Professional Experience

Building production AI systems and data infrastructure

Data & AI Platform Engineer

Robodata

January 2026 — Present

Team & Domain

Platform Engineering / AI & Data Infrastructure — building the core platform that enables privacy-first, self-service data and LLM capabilities for enterprise clients.

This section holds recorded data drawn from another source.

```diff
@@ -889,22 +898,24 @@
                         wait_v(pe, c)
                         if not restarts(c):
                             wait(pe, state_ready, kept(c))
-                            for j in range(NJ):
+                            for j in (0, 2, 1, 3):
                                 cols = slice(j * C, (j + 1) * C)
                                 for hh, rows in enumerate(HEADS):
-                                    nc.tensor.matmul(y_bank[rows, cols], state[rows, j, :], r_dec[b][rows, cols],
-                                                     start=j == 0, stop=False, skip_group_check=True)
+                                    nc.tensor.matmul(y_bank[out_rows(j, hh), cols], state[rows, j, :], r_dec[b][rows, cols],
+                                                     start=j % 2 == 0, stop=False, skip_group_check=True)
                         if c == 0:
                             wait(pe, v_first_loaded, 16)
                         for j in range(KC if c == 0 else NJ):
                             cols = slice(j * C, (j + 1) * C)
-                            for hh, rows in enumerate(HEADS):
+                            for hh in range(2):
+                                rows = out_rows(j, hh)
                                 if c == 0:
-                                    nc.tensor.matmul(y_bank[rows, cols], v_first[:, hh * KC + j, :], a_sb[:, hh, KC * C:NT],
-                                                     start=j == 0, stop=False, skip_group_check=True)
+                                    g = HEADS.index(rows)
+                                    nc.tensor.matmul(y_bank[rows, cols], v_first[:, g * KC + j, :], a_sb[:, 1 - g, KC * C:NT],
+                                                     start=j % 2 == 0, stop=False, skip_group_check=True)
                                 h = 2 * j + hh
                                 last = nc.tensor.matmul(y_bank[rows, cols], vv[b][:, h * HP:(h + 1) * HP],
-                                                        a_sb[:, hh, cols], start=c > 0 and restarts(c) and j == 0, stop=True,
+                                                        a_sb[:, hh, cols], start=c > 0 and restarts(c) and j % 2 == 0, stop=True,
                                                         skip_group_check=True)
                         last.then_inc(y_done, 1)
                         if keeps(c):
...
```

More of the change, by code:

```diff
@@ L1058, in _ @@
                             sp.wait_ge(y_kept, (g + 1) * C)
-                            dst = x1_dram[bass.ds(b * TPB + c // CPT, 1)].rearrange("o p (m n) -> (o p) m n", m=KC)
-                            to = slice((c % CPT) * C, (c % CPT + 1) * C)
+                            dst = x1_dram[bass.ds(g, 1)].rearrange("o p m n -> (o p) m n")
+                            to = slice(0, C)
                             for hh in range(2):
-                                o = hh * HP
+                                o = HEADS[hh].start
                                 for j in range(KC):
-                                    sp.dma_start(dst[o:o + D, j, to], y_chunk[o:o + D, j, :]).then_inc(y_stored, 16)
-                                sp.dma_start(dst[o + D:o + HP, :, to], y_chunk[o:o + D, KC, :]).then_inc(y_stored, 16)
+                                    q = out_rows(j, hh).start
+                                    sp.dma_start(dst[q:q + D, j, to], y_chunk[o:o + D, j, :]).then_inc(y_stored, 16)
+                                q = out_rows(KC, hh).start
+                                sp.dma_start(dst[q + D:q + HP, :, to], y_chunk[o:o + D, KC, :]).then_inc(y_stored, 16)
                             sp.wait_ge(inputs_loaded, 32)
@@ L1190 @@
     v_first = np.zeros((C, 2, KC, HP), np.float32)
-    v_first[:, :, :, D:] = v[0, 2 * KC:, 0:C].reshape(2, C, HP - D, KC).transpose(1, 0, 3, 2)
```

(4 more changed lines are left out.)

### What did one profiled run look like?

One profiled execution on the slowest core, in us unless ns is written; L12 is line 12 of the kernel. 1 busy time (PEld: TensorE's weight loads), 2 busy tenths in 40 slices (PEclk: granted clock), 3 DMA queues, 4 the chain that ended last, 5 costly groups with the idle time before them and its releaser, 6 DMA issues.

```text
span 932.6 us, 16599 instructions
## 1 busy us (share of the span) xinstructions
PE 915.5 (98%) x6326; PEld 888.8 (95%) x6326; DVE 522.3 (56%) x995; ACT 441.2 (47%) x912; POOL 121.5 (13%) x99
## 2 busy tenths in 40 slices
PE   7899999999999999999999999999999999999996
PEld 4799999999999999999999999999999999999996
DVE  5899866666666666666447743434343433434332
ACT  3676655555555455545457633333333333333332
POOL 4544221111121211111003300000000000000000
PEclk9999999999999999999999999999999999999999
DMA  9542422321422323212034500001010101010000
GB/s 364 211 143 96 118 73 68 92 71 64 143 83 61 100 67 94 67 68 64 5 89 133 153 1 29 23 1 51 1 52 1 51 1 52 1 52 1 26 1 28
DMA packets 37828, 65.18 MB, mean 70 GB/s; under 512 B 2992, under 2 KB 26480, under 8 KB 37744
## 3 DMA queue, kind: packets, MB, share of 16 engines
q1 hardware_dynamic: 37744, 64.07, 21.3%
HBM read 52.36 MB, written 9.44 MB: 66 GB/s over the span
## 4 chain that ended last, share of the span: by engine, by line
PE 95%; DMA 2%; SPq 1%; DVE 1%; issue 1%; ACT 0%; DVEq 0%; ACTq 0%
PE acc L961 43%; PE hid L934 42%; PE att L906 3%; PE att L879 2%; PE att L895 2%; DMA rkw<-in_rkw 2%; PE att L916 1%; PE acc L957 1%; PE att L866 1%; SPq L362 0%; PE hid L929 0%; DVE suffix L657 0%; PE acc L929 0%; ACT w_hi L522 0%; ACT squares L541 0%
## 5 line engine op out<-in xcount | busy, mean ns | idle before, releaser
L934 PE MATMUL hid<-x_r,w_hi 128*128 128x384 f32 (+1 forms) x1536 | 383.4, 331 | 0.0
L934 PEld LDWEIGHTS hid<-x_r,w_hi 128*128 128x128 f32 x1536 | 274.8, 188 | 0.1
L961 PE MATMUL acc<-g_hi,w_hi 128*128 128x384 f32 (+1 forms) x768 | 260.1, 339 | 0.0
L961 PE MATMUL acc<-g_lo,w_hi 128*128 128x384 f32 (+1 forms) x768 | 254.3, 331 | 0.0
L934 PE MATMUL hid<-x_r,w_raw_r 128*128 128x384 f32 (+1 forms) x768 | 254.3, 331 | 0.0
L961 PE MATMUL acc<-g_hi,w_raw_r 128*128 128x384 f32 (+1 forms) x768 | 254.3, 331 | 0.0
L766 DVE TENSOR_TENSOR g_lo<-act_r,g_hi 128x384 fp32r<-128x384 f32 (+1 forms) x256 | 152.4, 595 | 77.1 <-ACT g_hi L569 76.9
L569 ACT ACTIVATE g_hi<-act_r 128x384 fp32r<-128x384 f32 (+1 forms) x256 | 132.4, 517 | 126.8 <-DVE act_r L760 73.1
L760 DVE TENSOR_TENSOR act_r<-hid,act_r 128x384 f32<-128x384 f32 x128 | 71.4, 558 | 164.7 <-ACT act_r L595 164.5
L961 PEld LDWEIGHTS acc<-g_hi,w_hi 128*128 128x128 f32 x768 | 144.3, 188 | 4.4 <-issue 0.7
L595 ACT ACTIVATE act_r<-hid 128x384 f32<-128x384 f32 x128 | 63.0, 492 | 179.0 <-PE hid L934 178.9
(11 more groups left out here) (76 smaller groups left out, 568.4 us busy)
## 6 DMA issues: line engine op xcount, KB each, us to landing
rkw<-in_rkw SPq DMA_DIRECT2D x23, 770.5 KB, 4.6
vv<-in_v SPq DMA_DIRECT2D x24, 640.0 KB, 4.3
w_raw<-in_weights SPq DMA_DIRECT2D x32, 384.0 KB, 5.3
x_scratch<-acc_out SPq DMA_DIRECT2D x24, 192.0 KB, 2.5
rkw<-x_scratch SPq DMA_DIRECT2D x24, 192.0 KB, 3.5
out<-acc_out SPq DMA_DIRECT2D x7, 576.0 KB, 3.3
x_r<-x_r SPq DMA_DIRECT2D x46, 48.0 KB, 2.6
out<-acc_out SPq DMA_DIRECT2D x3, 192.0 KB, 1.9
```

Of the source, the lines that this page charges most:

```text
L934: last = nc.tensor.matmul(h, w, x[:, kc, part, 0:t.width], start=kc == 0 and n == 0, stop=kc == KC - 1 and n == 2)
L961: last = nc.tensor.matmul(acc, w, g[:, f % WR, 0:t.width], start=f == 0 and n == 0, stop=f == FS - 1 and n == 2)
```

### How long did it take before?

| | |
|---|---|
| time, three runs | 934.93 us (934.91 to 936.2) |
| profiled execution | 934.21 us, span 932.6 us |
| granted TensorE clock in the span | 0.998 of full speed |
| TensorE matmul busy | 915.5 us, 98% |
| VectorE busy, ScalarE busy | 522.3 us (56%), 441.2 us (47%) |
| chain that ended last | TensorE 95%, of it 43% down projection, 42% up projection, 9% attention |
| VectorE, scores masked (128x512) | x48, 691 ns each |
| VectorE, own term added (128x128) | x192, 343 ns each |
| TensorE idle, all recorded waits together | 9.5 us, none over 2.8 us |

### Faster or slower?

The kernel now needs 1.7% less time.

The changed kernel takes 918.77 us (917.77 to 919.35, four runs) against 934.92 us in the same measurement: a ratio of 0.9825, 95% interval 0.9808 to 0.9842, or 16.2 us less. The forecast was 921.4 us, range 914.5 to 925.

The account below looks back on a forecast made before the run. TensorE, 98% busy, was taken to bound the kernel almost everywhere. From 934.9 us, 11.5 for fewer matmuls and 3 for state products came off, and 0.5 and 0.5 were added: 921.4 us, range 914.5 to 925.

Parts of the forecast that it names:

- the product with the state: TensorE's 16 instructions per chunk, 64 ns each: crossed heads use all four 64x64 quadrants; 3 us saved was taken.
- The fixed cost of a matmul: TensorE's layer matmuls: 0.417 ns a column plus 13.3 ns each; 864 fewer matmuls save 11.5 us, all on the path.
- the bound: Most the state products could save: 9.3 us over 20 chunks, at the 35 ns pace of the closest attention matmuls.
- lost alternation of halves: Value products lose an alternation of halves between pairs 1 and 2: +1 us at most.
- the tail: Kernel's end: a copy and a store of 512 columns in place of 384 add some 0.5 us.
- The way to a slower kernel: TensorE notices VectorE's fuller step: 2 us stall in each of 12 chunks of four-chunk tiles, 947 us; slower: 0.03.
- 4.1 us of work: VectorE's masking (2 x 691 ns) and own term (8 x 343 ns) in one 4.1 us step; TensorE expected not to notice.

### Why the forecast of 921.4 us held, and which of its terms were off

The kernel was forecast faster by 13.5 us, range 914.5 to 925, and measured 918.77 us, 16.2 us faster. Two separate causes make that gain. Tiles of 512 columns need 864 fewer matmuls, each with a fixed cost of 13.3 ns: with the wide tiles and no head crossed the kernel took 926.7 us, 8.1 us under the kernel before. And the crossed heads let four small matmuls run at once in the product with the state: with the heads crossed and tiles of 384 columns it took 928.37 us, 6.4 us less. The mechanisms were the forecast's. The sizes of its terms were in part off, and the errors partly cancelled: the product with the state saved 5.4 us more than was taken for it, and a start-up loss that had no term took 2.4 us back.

Key Technical Responsibilities

  • Designed and implemented multi-tenant data pipeline infrastructure using a medallion architecture (Bronze/Silver/Gold), with automated pipeline generation driven by versioned metadata definitions
  • Built LLM-powered data discovery and schema inference workflows, where local language models sample ingested datasets to automatically classify fields, detect PII/GDPR-relevant data, and generate metadata contracts
  • Developed Infrastructure-as-Code (IaC) provisioning templates for cloud-native environments (Azure, Kubernetes), including automated deployment of LLM inference stacks (Ollama + OpenWebUI), storage, compute, and VPN networking
  • Implemented metadata-driven ETL/ELT pipelines in Python/PySpark/SQL covering source ingestion, structural normalization, sensitivity masking, and data lineage tracking across Bronze/Silver/Gold layers
  • Designed and exposed AI-ready data interfaces (Machine Context Protocols / MCPs) enabling LLM agents to safely query governed datasets with built-in privacy enforcement

Technologies Used

PythonPySparkSQLApache SparkAirflowAzureKubernetesTerraformDockerOllamaOpenWebUIMCPsSQLAlchemyWireGuard

Notable Achievements

  • Built the platform's LLM-powered data onboarding layer for automated schema discovery and PII classification
  • Architected a zero-access, privacy-first AI infrastructure running entirely within customer cloud tenants
  • Reduced data onboarding complexity from bespoke ETL projects to metadata-declared, auto-generated pipelines
  • Established multi-tenant data isolation patterns with environment-scoped resource provisioning

AI/Data Engineering Skills Involved

Production LLM integration (Ollama, K8s)
NLP/data pipeline intersection
Data systems at scale (Medallion, DAGs)
MLOps/AI infrastructure (IaC)
Privacy-aware AI engineering (GDPR)

Operational Trader

QuantFi

November 2022 — May 2023

Key Technical Responsibilities

  • Developed and optimized ML-driven trading strategies (Random Forest, XGBoost, Neural Networks, walk-forward cross-validation) in Python, achieving a steady 5% lift in daily PnL through backtesting, tick-level feature engineering, and short-term volatility forecasting.
  • Automated the end-to-end model pipeline, from SQL/Python data ingestion and retraining to daily forecast publishing and Matplotlib performance dashboards, significantly reducing manual prep time.

Teaching Assistant

Vrije Universiteit Amsterdam

June 2022 — November 2024

Key Responsibilities

  • Taught weekly Probability Theory tutorials for first-year students, developing collaborative teaching methods and educational materials alongside faculty to explain complex statistical and mathematical concepts.
  • Built a student portfolio system for first-year Econometrics students to ease university transition, and represented the Bachelor programme at Open Days and promotional events.